Numerical Investigations on the Effect of Sewer Cleaning Flush Waves under the Influence of Downstream Water Levels
Sedimentation in main sewers takes place where the sediment transport capacity of the flow is exceeded and is caused by the combination of low dry weather flows, large pipe diameters and low longitudinal slopes. Then depositions will build up and consolidate at the sewer bottom during dry weather periods. These deposits may not be removed by the next stormwater runoff which leads to a need for cleaning the affected sewer stretch (Ashley et al., 2004; Ashley et al., 2005).
To clean main sewers by flushing, the dry weather runoff is usually stored behind a flushing shield and the necessary flushing volume depends on the length of sewer reach, the diameter and the slope. The storage time of the flushing volume depends on the flow rate of the dry weather runoff. During the storage period, when the flushing shield blocks the sewer profile, the remaining dry weather runoff downstream of the flushing shield is slowly drained due to the sewer geometry. In many cases the sewer reach that has to be cleaned by flushing, is not totally drained before the necessary flushing volume is reached and the flush wave is released. This means that the flush wave runs into a water body of dry weather runoff, which affects the power and cleaning effectiveness of the wave considerably. This hydraulic behaviour of the dry weather runoff is usually not taken into account for the design of flushing devices, either in scientific investigation or in practical applications.

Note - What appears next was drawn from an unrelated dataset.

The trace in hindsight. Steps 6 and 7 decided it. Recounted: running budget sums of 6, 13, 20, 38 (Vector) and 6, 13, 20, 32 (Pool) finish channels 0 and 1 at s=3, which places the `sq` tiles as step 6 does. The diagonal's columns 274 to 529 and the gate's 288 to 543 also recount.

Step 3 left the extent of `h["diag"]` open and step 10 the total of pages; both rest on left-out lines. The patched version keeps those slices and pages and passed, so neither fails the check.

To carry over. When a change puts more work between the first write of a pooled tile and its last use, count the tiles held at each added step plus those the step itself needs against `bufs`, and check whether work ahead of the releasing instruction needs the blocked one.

Many numerical and practical investigations on sewer flushing were carried out over recent years with respect to flush waves which act like dam-break waves along a sewer reach. The main objective was to analyse the behaviour and cleaning efficiency of the flush waves created by different flushing devices. Thus the focus was on the creation of the needed critical bottom shear stresses required to lift deposits from the sewer bottom and transport them to sewer reaches with a higher transport capacity or to the treatment plant. An extensive summary can be found in Schaffner (2008).
The usual assumption in these investigations was of a dry sewer bottom downstream of the flushing devices. This initial condition is usually found in stormwater tanks or sub-main sewers which are totally drained before they are flushed, but unfortunately this initial condition is seldom found in main sewer systems.
The intention of the present investigation was to analyze the behaviour and influence of different downstream levels of the remaining dry weather runoff on the bottom shear stresses of different flush waves. Therefore typical sewer geometry with an adequate dry weather runoff was created in a one-dimensional numerical model. In seven scenarios the movement of the dry weather runoff was modeled for the storage time of the flushing volume and the assumed initial conditions for the modeling of the flush waves. The investigations of the calculated bottom shear stresses gave a good estimate on the potential cleaning efficiency of the waves. In the next step the results of the flush waves, modeled with realistic downstream levels, and were then compared to flush waves modeled with a dry sewer bottom to show the differences of the two approaches.